Cassie took the pair of gleaming snakeskin boots from the young deputy, who looked bewildered but gave them up without a protest.

Matt said to him, "Stand there in the doorway and keep your mouth shut, Danny."

"Yes, sir."

Cassie sat down on the sofa, holding the boots in her hands and staring at them.

Remembering what Ben usually did, Matt asked, "Will you need a lifeline?"

"Not for this. I just want to see if I can…" She closed her eyes and after a moment murmured, "I can get in. There's one part of his mind he's not guarding, the part that used to be connected to Mike Shaw. It isn't a large doorway, but it's there. And it's big enough."

"Can you tell me where he is, what he's doing?" Matt asked.

She frowned slightly, then started and opened her eyes. "He almost caught me. He's quick. Very quick." She chewed on her bottom lip as she set the boots on the coffee table. Her voice was steady when she said, "I wasn't deep enough to see through his eyes. But for an instant he thought about where he was, and I saw the same house I saw in your mind, Matt."

"I was afraid of that. The house is very isolated, Cassie, practically out in the middle of a field," the sheriff said. "No cover at all." His brooding gaze shifted to Bishop. "If Vasek sees us coming, he could hold us off indefinitely. With Ben as his hostage. And if he's armed – "

"He usually is," Bishop said.

"Shit. I just don't see how we can catch him by surprise. If we go in in force, he'll easily see us coming, and have plenty of time to – "

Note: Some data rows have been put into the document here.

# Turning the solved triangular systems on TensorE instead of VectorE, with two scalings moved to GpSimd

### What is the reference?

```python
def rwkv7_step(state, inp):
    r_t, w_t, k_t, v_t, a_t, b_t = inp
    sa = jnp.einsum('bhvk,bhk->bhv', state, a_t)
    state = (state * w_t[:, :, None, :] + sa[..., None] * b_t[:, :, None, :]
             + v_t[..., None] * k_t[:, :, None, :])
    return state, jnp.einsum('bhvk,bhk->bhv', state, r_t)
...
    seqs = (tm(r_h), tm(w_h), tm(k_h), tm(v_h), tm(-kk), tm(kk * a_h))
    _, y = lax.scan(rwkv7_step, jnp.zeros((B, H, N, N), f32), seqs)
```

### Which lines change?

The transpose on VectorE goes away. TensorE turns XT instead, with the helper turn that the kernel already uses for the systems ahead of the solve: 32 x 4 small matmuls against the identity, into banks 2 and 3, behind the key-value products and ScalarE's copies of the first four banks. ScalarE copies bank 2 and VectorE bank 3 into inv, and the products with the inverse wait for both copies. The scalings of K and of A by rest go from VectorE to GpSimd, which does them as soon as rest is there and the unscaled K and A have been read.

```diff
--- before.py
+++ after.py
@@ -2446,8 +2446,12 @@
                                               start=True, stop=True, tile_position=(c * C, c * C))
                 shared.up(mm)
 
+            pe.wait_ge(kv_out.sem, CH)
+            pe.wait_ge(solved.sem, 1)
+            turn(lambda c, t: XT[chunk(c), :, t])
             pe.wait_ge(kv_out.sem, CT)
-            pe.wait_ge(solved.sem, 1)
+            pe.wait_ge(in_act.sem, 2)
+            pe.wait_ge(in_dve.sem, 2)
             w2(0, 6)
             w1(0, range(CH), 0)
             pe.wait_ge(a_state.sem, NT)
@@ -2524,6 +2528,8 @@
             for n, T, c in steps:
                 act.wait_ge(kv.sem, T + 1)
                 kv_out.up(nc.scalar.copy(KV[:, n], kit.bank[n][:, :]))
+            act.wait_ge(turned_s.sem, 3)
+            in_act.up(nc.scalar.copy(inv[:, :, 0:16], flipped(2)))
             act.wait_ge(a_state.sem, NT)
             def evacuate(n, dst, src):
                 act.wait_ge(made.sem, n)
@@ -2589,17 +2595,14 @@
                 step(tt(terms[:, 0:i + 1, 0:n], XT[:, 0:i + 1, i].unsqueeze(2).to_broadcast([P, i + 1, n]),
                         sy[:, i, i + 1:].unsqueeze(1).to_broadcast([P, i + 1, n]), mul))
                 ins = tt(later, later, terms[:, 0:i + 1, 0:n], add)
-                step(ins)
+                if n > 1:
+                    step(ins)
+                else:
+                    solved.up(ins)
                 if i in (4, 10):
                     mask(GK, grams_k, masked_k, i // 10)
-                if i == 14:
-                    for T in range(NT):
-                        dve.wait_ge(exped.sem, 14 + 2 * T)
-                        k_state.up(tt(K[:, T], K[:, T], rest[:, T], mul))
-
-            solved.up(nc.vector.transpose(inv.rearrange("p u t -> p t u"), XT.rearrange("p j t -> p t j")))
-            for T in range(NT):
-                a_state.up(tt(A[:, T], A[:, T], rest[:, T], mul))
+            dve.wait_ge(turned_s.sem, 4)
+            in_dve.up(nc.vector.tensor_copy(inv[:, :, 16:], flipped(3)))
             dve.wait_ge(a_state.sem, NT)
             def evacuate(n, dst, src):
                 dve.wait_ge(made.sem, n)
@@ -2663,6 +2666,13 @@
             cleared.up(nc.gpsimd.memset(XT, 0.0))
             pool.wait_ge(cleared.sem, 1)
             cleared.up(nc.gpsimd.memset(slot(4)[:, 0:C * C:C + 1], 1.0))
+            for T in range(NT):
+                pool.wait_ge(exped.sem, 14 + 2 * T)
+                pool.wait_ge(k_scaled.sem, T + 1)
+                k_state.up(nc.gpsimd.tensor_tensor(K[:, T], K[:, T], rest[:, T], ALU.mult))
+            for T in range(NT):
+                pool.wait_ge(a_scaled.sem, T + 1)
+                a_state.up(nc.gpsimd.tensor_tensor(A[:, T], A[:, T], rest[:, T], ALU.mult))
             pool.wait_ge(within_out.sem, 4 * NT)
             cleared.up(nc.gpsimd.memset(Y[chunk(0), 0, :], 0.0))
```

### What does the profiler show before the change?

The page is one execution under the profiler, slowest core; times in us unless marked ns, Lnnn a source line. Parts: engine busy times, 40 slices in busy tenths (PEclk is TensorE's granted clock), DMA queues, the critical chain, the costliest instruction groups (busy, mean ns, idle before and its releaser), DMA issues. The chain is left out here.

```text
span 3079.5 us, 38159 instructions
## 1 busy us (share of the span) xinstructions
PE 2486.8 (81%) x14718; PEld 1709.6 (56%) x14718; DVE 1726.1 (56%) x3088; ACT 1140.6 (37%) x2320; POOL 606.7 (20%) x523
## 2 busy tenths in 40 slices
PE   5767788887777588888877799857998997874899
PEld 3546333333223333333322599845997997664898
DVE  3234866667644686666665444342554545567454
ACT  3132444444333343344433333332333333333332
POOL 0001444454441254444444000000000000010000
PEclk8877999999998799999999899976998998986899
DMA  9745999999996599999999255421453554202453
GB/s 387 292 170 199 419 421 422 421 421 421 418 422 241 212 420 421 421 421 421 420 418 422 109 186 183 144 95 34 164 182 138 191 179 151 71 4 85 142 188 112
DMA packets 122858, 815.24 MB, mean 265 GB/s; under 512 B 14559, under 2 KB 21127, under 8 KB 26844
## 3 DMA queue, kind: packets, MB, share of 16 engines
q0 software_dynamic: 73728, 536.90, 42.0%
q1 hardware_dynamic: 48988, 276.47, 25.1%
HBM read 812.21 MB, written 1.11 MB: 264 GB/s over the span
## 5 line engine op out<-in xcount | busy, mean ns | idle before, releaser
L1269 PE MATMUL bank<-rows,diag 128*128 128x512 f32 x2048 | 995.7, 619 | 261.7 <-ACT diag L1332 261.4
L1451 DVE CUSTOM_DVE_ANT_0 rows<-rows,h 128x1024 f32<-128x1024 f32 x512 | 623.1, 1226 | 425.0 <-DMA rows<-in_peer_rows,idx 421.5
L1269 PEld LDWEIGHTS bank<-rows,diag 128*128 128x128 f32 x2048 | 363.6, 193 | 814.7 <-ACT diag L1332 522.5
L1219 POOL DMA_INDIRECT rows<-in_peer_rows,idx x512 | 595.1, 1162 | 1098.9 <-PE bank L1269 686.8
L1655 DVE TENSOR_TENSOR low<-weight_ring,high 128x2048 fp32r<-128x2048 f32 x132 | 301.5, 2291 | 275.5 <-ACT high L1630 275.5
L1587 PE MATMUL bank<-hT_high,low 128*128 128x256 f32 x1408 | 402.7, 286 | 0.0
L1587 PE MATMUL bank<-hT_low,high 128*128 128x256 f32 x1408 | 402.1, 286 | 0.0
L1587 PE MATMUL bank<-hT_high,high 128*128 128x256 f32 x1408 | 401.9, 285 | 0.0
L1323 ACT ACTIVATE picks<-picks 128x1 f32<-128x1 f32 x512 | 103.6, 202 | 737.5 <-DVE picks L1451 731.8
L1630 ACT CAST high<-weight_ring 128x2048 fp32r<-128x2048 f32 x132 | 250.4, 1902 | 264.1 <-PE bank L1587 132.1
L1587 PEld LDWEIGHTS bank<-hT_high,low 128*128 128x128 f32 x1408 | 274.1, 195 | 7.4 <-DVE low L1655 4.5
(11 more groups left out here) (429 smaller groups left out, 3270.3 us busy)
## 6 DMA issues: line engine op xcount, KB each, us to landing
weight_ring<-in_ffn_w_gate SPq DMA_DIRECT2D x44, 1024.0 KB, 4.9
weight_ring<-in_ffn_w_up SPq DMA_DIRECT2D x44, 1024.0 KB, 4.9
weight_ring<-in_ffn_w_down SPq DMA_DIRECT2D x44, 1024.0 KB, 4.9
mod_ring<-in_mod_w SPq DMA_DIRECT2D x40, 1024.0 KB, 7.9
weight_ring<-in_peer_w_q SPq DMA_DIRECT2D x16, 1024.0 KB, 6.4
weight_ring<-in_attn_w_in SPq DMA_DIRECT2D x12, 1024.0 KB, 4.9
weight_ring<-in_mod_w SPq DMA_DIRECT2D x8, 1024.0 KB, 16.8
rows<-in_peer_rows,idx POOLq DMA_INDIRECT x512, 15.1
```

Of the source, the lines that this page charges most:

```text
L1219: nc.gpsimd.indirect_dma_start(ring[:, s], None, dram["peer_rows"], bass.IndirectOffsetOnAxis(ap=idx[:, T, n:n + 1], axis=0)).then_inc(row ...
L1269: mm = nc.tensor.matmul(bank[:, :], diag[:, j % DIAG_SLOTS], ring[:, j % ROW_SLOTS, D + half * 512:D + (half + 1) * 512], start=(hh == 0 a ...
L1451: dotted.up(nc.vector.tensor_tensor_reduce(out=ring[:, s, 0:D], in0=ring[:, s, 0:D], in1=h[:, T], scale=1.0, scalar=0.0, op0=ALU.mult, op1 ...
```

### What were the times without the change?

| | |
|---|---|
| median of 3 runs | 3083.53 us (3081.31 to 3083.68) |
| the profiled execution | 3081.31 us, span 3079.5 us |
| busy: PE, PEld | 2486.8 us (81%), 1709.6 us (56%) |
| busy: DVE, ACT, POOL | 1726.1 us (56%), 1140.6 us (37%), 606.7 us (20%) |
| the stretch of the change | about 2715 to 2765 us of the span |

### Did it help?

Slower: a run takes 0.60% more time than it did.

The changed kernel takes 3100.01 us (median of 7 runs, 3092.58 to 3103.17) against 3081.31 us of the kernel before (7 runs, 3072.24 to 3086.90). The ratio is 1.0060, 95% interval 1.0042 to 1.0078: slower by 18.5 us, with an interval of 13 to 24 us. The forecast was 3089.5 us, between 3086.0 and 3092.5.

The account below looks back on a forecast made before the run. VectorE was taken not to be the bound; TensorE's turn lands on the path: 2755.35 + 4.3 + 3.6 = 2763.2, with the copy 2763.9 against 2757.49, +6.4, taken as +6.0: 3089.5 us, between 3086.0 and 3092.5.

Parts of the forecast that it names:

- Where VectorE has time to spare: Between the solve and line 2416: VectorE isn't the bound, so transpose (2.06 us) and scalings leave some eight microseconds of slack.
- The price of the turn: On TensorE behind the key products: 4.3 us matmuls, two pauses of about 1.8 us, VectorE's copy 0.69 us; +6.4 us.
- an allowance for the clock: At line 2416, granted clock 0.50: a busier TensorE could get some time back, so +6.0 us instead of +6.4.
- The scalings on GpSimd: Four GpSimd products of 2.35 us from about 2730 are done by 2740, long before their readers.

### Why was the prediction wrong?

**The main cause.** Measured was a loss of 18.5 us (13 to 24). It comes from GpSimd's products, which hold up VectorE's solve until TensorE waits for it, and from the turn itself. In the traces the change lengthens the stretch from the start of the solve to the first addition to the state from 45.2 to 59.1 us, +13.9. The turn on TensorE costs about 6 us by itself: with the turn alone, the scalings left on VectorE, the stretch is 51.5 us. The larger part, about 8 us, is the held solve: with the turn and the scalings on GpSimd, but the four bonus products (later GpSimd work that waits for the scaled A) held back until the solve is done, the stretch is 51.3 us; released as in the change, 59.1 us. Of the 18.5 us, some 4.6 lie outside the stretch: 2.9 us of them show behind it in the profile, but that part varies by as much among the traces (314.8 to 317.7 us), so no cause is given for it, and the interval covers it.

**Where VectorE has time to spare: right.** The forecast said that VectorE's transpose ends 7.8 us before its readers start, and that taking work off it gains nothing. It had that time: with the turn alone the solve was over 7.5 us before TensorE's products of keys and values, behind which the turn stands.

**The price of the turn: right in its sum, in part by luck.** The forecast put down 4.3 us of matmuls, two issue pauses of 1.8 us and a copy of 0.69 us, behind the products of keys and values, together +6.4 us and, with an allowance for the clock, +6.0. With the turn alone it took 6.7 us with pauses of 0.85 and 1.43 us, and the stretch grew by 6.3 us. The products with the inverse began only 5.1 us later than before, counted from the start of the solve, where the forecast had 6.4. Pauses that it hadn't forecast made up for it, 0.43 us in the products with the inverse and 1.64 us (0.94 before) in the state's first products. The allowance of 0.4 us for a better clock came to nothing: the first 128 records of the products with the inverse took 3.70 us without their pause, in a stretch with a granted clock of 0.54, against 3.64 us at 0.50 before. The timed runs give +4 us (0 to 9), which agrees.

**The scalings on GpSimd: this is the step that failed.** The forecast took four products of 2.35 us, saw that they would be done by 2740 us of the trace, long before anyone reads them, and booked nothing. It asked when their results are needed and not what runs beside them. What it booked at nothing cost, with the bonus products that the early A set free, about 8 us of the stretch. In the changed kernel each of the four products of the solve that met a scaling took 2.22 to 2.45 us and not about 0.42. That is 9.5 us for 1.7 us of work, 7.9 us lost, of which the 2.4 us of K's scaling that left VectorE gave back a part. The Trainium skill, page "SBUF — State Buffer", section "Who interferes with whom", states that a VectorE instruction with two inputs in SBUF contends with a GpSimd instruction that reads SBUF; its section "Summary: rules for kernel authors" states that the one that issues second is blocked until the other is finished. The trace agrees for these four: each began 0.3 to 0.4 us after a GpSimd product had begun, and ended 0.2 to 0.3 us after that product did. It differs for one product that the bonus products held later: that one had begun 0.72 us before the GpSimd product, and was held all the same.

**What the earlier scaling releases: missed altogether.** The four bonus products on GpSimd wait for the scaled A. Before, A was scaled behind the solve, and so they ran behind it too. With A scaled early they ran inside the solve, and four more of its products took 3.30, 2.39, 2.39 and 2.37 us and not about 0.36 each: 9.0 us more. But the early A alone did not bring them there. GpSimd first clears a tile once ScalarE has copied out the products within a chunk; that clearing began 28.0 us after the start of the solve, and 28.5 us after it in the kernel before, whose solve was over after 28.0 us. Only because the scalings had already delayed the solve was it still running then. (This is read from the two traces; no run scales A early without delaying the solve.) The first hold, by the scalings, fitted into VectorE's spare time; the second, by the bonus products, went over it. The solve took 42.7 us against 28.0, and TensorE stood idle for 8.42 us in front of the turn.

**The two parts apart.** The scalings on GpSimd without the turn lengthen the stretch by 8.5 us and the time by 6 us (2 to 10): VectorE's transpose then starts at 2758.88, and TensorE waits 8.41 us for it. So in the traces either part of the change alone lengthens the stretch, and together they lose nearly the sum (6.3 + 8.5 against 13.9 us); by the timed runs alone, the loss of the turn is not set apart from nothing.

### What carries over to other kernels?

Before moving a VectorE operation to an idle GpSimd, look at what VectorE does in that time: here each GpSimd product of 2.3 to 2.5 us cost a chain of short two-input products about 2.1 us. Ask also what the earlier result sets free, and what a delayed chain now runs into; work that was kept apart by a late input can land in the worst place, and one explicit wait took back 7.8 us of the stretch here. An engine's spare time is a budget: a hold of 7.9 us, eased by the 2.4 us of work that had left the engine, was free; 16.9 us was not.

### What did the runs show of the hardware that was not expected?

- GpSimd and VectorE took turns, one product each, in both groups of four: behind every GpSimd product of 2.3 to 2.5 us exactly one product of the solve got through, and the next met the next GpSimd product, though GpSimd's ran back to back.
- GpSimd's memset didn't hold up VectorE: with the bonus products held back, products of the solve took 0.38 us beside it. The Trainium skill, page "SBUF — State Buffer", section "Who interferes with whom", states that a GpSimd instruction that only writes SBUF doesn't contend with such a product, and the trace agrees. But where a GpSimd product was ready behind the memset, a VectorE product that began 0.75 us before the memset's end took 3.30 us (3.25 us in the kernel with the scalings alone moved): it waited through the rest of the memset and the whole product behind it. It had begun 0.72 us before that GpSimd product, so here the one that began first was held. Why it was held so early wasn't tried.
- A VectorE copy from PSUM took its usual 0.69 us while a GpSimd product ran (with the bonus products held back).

Cassie lifted a hand to cut him off, unwilling to hear possibilities. She got to her feet and went to stand by the fireplace, already feeling cold. "He won't see you coming. I'll distract him."

"How?" Bishop demanded.

She looked at the agent. "I'll give him something else to think about. Me."

"So," Ben said, "your only way of dealing with a rival is to cut his throat, huh?"

"Not my only way. Just the best way. You have to be out of Cassie's life."

"And then she'll tumble into your arms? I don't think so."

"She will come to me quite willingly, Judge," the madman said. "Once I take care of you. Once she learns the lesson."

"The lesson being?"

"That she belongs to me. That I will not tolerate anyone else in her life. Not a lover, certainly. And if, once you're gone, she still fails to understand and I have to kill two or three of the people she considers friends, well, I'm sure that will get the point across." His smile widened. "Don't you agree?"